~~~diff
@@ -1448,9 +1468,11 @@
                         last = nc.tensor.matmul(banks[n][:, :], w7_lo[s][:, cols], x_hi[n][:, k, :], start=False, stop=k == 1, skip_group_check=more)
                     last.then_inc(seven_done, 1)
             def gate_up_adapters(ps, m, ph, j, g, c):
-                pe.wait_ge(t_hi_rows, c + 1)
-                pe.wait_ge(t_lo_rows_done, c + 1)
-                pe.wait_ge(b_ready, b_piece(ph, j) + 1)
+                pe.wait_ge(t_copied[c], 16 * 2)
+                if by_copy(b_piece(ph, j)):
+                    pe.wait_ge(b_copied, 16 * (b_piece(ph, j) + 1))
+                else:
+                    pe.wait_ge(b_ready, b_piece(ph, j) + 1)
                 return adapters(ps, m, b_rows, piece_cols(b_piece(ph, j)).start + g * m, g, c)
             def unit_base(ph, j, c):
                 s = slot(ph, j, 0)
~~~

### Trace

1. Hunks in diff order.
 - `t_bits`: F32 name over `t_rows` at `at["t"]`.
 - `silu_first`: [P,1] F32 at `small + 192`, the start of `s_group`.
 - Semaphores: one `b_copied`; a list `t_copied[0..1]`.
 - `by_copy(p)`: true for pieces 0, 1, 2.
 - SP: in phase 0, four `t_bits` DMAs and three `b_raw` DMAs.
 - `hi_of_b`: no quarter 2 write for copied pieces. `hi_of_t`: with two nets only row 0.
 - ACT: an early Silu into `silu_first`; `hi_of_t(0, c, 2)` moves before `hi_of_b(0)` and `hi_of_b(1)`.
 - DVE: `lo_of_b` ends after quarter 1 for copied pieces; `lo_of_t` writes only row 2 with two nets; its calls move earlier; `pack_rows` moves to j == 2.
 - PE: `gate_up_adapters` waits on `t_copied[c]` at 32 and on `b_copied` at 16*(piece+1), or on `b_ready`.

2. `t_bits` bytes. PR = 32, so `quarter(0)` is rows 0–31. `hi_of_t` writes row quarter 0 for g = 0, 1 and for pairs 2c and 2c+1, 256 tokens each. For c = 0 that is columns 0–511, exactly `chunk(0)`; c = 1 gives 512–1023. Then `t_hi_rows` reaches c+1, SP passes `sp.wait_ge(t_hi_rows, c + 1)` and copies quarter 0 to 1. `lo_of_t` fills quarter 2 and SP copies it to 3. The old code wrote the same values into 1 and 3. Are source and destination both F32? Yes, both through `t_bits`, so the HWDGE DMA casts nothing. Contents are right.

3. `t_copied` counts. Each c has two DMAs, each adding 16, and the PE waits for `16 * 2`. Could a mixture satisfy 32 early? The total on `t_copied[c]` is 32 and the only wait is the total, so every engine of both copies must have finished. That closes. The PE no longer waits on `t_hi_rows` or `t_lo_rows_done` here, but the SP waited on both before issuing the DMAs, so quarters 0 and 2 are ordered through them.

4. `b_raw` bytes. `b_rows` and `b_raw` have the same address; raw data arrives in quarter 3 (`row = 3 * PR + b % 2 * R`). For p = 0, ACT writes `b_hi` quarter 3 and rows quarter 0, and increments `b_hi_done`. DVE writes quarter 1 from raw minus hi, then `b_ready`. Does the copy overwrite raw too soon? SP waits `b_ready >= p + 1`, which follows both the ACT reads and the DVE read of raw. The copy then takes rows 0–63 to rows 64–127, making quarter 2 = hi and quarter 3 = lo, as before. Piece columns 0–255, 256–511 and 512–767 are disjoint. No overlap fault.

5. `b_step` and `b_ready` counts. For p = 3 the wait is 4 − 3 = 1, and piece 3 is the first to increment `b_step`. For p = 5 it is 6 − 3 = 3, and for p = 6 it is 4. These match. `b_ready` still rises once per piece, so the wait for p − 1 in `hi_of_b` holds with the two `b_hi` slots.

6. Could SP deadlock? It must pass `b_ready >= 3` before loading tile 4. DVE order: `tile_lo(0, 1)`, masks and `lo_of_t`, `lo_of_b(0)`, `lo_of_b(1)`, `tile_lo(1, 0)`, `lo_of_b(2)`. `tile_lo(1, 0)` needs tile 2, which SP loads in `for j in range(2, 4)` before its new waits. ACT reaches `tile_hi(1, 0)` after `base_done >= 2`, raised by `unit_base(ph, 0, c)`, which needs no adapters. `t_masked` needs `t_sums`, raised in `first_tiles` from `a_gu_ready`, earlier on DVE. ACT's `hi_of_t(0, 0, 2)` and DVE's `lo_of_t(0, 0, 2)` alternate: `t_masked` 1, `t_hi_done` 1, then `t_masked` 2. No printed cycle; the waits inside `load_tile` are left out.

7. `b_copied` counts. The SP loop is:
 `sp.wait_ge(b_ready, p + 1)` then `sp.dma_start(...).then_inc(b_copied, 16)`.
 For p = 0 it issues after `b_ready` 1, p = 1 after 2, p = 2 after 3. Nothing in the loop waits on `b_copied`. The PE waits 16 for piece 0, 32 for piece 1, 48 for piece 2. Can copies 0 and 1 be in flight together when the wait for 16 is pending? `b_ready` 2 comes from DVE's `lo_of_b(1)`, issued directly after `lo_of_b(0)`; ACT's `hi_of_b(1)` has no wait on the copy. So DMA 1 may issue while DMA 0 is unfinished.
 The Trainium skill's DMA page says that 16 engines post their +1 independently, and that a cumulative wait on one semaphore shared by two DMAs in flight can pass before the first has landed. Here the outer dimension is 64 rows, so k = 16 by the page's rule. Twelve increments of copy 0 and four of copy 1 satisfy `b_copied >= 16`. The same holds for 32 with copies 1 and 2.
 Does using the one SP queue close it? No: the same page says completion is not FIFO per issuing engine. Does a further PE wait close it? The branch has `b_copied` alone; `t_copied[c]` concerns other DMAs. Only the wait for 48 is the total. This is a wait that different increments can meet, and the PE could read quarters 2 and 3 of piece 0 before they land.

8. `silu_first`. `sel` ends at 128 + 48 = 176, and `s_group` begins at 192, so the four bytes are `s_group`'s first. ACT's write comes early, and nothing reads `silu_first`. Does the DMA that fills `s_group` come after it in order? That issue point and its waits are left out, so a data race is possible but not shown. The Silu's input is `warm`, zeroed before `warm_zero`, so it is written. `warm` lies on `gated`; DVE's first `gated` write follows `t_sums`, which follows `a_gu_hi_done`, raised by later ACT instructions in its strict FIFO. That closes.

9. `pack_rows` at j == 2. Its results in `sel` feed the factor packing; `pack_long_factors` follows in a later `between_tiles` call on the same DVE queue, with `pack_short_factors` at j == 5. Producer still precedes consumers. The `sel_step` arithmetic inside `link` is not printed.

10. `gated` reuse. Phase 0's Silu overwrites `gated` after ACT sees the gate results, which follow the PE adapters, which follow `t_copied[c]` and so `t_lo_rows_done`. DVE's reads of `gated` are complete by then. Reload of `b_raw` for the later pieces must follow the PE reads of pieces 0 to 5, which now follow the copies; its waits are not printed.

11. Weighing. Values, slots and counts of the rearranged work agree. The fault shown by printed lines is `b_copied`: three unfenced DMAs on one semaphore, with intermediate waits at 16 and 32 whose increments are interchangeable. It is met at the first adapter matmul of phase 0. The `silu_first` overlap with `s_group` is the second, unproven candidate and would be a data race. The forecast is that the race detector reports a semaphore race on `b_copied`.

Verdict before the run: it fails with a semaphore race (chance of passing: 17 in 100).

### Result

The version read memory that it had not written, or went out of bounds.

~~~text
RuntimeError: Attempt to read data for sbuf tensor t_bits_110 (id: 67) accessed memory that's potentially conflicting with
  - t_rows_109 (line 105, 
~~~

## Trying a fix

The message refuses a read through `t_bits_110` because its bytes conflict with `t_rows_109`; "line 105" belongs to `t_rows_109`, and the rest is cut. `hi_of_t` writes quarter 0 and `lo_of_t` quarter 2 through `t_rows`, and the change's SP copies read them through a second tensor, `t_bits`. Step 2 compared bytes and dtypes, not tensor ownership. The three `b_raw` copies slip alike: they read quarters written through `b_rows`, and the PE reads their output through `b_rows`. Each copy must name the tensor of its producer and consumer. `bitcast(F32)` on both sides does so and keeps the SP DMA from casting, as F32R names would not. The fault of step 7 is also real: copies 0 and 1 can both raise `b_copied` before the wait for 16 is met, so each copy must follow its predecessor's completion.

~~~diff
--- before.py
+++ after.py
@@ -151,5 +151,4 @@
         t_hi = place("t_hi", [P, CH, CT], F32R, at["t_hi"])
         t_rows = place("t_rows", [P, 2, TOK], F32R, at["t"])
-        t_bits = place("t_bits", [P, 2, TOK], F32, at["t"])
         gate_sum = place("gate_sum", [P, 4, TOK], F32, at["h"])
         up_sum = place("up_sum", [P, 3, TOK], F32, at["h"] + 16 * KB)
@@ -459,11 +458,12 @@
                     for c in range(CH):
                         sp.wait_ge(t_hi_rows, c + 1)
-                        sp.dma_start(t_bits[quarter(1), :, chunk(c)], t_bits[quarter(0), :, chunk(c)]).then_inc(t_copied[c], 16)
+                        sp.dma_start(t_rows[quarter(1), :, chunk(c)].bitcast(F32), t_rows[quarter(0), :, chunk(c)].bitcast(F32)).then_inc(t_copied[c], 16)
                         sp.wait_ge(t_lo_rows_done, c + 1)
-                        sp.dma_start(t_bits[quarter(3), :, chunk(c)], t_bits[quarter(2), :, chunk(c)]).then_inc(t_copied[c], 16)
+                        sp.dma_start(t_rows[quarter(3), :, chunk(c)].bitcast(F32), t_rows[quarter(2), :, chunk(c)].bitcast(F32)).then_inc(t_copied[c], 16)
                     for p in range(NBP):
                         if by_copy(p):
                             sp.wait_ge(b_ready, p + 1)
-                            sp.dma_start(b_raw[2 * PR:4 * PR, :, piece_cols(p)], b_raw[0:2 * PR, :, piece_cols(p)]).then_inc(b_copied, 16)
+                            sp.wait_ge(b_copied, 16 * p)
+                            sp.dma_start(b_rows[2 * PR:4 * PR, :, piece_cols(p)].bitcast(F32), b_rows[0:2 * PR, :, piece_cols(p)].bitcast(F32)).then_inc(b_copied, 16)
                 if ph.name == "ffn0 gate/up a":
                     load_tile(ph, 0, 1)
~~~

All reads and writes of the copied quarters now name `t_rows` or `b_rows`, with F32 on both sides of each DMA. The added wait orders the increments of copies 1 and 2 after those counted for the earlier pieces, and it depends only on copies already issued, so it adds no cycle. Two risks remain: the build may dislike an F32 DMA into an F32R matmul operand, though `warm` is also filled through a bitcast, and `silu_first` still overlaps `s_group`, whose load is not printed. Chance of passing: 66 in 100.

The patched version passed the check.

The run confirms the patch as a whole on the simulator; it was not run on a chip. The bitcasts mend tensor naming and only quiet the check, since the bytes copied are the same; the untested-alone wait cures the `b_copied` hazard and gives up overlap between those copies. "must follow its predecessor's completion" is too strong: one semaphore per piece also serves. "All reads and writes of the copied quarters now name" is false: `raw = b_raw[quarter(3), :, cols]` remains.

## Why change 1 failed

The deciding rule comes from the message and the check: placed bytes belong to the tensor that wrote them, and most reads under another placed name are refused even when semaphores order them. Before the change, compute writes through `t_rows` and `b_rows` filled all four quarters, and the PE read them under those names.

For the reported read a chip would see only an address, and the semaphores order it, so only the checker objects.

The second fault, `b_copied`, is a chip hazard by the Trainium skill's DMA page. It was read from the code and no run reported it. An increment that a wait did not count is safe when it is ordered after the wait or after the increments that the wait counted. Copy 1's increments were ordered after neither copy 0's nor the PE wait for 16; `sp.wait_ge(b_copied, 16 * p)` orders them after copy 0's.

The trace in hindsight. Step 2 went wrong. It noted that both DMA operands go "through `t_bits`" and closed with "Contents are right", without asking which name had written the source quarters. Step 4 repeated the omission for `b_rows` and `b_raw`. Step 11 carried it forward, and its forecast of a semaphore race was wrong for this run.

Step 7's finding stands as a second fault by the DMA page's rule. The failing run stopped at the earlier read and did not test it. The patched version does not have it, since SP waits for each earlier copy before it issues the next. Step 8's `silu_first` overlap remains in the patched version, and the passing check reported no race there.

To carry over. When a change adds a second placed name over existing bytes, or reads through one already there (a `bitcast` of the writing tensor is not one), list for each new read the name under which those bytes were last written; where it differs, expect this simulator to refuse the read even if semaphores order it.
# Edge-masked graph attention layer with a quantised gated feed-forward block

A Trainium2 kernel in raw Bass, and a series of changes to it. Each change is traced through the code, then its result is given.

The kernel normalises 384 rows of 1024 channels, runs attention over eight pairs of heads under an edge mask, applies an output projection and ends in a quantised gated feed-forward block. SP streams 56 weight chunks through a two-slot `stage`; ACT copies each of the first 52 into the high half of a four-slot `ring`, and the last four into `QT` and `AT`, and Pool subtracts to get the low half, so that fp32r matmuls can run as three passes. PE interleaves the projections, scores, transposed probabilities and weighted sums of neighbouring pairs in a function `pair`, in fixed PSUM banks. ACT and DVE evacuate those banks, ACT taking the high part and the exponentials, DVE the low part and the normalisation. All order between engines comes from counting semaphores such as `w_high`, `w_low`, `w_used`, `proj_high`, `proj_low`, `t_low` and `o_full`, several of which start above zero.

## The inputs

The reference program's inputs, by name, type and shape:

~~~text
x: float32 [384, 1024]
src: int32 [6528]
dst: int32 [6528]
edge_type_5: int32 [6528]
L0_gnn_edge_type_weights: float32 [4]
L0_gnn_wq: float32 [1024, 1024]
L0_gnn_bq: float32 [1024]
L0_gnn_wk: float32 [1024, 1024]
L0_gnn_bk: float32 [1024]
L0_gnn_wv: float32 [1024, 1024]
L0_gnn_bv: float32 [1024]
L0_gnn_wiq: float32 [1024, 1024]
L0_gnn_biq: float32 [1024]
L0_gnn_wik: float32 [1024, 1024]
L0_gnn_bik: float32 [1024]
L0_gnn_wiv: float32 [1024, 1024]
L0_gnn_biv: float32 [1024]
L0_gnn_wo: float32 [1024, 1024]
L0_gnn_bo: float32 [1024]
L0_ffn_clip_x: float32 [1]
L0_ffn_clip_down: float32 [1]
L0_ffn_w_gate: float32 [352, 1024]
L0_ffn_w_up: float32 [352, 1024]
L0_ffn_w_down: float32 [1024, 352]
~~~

:::

=== Exercise brief ===
Check each line of the data above for the string "later", and copy the ones that have it.

=== Answer to this task ===
8. `silu_first`. `sel` ends at 128 + 48 = 176, and `s_group` begins at 192, so the four bytes are `s_group`'s first. ACT's write comes early, and nothing reads `silu_first`. Does the DMA that fills `s_group` come after it in order? That issue point and its waits are left out, so a data race is possible but not shown. The Silu's input is `warm`, zeroed before `warm_zero`, so it is written. `warm` lies on `gated`; DVE's first `gated` write follows `t_sums`, which follows `a_gu_hi_done`, raised by later ACT instructions in its strict FIFO. That closes.
9. `pack_rows` at j == 2. Its results in `sel` feed the factor packing; `pack_long_factors` follows in a later `between_tiles` call on the same DVE queue, with `pack_short_factors` at j == 5. Producer still precedes consumers. The `sel_step` arithmetic inside `link` is not printed.
10. `gated` reuse. Phase 0's Silu overwrites `gated` after ACT sees the gate results, which follow the PE adapters, which follow `t_copied[c]` and so `t_lo_rows_done`. DVE's reads of `gated` are complete by then. Reload of `b_raw` for the later pieces must follow the PE reads of pieces 0 to 5, which now follow the copies; its waits are not printed.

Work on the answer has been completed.